Do: At join points, actively compare and contrast findings from predecessor branches rather than just concatenating them. The join is where diagnostic discrimination happens.
Avoid: Creating branches that are too granular (one finding per branch). Each branch should represent a meaningful clinical reasoning thread — typically a diagnostic hypothesis, an organ system assessment, or an evidence category.
Avoid: Letting parallel branches access each other's intermediate reasoning. The topology-aware attention mechanism in MedVerse explicitly prevents this leakage. In practice, keep each branch reasoning only from its stated inputs until the join step.

Error Handling

Cycle detected in DAG: This means a bidirectional dependency was introduced (A depends on B and B depends on A). Resolve by determining the true causal direction — in clinical reasoning, ask "which finding would I need to know first to reason about the other?"
Deadlock (no enabled frontier): All remaining nodes have unsatisfied dependencies, but no node is ready to fire. This usually indicates a missing intermediate node. Add an explicit aggregation step to bridge disconnected subgraphs.
Branch contradiction at join: Two parallel branches reach conflicting conclusions. This is expected in differential diagnosis. The join step must explicitly acknowledge the conflict and weigh evidence strength, pretest probability, and specificity to resolve it.
Excessive branching: If a plan generates more than 6-8 parallel branches, the reasoning becomes unwieldy.
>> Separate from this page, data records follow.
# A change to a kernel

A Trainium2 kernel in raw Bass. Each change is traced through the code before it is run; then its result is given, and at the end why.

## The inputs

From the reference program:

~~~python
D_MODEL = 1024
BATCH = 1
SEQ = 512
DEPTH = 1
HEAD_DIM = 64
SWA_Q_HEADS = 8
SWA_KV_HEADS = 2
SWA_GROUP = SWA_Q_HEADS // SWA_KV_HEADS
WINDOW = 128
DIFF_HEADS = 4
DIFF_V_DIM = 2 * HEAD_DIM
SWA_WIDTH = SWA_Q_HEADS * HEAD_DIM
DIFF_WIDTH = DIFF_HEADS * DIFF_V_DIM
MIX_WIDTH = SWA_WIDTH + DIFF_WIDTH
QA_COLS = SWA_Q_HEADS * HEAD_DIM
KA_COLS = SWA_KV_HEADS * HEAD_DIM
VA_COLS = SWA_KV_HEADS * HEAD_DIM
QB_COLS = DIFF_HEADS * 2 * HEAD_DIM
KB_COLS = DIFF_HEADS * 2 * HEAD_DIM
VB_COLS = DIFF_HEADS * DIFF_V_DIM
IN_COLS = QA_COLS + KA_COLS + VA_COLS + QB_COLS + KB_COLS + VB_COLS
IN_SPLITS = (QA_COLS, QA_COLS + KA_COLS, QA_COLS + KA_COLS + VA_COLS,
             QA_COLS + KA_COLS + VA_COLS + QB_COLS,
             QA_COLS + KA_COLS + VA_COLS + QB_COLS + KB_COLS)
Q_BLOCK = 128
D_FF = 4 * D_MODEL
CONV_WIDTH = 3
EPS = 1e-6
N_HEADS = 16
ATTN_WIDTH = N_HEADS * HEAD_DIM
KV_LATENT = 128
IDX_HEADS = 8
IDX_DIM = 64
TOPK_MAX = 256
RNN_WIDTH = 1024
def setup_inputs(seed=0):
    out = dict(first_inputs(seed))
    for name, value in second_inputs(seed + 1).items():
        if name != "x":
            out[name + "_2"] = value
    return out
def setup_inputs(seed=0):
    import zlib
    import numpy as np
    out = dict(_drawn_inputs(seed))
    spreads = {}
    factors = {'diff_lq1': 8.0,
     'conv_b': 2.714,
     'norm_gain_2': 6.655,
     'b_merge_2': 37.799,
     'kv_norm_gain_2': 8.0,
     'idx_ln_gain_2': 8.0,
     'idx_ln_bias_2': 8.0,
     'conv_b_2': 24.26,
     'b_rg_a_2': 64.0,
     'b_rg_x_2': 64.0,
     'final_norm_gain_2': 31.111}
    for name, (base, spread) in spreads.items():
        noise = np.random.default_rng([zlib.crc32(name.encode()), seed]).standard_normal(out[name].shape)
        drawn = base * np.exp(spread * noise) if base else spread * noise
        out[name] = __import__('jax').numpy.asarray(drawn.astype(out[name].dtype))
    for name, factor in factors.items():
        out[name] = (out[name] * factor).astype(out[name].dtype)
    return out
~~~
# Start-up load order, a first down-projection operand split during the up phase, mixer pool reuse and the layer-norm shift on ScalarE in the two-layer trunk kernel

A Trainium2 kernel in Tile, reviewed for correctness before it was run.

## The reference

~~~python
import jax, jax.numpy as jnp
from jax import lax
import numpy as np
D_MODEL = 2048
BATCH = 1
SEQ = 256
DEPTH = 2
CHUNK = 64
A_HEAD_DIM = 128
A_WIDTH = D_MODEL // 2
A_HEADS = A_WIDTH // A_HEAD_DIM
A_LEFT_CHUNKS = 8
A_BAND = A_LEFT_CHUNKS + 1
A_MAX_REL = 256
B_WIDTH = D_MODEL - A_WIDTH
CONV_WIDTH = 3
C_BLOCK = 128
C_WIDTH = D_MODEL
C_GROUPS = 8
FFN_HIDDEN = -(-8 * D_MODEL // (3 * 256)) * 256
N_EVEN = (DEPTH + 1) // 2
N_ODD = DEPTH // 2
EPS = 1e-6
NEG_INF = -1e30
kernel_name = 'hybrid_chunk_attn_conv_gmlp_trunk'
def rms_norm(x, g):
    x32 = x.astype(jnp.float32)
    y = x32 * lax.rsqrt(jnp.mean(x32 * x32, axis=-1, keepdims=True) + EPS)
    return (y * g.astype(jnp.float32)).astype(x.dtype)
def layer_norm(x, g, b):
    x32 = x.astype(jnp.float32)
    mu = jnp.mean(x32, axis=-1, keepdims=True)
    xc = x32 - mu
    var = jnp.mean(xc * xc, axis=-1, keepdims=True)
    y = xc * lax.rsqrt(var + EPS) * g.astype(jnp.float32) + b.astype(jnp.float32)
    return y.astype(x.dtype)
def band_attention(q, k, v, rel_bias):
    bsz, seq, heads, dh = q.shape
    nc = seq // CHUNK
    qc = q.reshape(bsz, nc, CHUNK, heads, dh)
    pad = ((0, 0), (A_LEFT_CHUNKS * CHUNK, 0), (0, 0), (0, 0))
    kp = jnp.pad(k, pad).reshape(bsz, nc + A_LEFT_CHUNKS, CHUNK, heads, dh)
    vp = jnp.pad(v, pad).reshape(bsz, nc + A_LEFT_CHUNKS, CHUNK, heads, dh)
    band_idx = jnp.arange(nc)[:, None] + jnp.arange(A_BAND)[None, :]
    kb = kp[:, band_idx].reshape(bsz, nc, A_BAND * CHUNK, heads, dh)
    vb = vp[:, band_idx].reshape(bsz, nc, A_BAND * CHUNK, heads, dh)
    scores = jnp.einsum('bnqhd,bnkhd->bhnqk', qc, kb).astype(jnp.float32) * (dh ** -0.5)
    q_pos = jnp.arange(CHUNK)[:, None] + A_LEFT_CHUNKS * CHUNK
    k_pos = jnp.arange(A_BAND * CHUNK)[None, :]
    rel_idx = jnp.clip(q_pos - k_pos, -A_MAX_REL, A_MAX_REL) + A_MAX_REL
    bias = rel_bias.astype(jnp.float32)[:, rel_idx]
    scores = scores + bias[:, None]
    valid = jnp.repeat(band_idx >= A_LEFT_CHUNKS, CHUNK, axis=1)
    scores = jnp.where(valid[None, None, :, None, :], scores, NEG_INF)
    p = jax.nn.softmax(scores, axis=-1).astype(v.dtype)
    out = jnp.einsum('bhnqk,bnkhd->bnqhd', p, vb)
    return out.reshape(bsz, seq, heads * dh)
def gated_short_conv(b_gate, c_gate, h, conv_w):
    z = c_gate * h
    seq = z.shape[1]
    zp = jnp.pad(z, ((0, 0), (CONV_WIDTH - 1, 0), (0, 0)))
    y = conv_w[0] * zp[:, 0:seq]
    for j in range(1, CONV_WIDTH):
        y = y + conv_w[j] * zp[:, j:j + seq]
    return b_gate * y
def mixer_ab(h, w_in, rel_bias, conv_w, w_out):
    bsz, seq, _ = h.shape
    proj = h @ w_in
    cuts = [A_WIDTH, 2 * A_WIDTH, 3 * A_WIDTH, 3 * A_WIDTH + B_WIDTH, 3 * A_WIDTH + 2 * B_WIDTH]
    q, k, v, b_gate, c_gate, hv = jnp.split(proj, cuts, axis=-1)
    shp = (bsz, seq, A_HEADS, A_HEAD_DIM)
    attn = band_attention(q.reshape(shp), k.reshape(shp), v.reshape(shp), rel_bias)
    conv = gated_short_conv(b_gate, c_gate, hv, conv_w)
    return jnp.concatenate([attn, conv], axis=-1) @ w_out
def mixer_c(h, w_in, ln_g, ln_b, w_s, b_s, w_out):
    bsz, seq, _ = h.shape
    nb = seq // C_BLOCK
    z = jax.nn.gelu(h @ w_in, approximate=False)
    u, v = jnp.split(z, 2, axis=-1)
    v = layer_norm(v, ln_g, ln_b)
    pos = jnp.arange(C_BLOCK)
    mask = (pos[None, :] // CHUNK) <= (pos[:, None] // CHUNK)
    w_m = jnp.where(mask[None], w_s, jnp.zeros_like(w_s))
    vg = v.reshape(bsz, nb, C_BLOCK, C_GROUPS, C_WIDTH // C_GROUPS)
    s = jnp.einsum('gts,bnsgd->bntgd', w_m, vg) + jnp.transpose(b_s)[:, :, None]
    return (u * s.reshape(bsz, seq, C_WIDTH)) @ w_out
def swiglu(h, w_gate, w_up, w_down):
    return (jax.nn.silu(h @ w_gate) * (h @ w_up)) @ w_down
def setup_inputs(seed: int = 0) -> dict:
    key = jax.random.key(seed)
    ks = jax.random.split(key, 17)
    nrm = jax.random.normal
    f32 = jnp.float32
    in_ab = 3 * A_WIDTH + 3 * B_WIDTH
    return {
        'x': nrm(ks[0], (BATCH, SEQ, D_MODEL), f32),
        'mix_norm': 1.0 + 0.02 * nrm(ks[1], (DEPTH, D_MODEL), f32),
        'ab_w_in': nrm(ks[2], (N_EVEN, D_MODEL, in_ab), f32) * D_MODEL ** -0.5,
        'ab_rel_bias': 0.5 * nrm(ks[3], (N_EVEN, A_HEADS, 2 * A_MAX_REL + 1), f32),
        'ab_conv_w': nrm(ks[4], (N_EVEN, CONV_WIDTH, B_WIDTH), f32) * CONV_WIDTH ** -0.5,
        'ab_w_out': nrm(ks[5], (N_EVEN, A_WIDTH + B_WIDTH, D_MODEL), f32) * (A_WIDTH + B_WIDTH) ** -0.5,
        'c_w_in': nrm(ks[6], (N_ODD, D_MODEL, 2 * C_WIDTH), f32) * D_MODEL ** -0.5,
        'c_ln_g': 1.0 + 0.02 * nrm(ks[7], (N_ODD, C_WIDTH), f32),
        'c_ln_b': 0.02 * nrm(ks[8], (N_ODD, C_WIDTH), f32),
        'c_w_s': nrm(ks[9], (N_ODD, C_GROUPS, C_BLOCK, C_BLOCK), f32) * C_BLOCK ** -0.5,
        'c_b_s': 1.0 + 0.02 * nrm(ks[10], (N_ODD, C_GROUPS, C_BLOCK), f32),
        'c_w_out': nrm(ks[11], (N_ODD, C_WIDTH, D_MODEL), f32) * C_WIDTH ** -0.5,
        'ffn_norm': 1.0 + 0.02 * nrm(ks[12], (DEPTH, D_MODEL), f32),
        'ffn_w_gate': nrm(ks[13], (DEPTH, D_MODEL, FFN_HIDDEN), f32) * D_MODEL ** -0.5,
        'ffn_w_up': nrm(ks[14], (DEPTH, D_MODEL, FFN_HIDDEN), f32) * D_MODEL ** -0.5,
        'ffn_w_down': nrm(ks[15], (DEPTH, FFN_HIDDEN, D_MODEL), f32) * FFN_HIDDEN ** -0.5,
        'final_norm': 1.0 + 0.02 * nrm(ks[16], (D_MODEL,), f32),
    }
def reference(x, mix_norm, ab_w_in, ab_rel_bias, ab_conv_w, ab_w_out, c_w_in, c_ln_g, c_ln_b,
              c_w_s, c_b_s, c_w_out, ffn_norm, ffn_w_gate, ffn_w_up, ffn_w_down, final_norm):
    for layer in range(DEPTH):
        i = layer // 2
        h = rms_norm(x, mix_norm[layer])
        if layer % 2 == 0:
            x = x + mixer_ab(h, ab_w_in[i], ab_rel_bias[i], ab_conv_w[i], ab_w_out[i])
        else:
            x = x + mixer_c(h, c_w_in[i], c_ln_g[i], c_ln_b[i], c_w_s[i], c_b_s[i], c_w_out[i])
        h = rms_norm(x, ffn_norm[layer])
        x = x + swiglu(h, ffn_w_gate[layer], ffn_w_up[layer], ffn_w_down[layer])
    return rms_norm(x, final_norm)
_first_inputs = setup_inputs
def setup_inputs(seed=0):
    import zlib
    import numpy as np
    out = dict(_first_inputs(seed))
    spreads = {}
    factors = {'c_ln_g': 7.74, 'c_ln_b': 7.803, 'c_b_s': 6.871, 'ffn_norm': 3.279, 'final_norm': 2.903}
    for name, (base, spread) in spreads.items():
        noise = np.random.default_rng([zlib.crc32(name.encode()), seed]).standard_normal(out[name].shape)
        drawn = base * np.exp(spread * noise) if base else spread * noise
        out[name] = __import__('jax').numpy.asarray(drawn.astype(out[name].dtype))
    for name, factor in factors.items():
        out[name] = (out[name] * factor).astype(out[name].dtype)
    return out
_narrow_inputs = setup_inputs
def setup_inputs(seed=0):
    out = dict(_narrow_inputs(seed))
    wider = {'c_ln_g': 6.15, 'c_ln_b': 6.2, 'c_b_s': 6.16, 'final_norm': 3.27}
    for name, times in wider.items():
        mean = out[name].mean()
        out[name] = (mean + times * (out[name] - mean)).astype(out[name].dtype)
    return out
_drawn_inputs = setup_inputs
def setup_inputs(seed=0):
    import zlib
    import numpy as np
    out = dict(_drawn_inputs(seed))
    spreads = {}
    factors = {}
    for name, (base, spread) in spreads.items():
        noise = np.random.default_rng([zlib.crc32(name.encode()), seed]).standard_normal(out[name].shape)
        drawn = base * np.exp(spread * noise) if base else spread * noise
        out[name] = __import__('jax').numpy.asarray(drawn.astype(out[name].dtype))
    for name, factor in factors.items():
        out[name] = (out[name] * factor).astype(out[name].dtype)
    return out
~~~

Consolidate related hypotheses into grouped branches (e.g., "cardiac causes" rather than separate branches for STEMI, NSTEMI, unstable angina, pericarditis).

Limitations

Not suited for simple, linear clinical questions. If the reasoning is truly sequential (e.g., "What is the mechanism of action of metformin?"), DAG decomposition adds overhead without benefit. Use standard chain-of-thought instead.
DAG quality depends on domain knowledge. Incorrect dependency annotations produce incorrect reasoning structures. The planner must understand clinical causality to build valid graphs.
Parallel execution gains are architectural. In a standard chat context, Claude processes branches sequentially even if structured as a DAG. The throughput gains (1.7x) from the paper require the custom inference engine with KV-cache sharing and frontier-based scheduling. The accuracy benefits (up to 8.9%) still apply from the structured decomposition alone.
Not a substitute for clinical judgment. The framework improves reasoning structure but does not guarantee correctness. All medical reasoning outputs should be reviewed by qualified clinicians.

Reference

Paper: MedVerse: Efficient and Reliable Medical Reasoning via DAG-Structured Parallel Execution — Chen et al., 2026. Focus on Section 3 (Petri net formalization), Section 3.3 (topology-aware attention), and Section 3.4 (inference engine) for implementation details. The MedVerse-14K dataset construction pipeline (Section 3.1) is valuable if building training data for structured medical reasoning.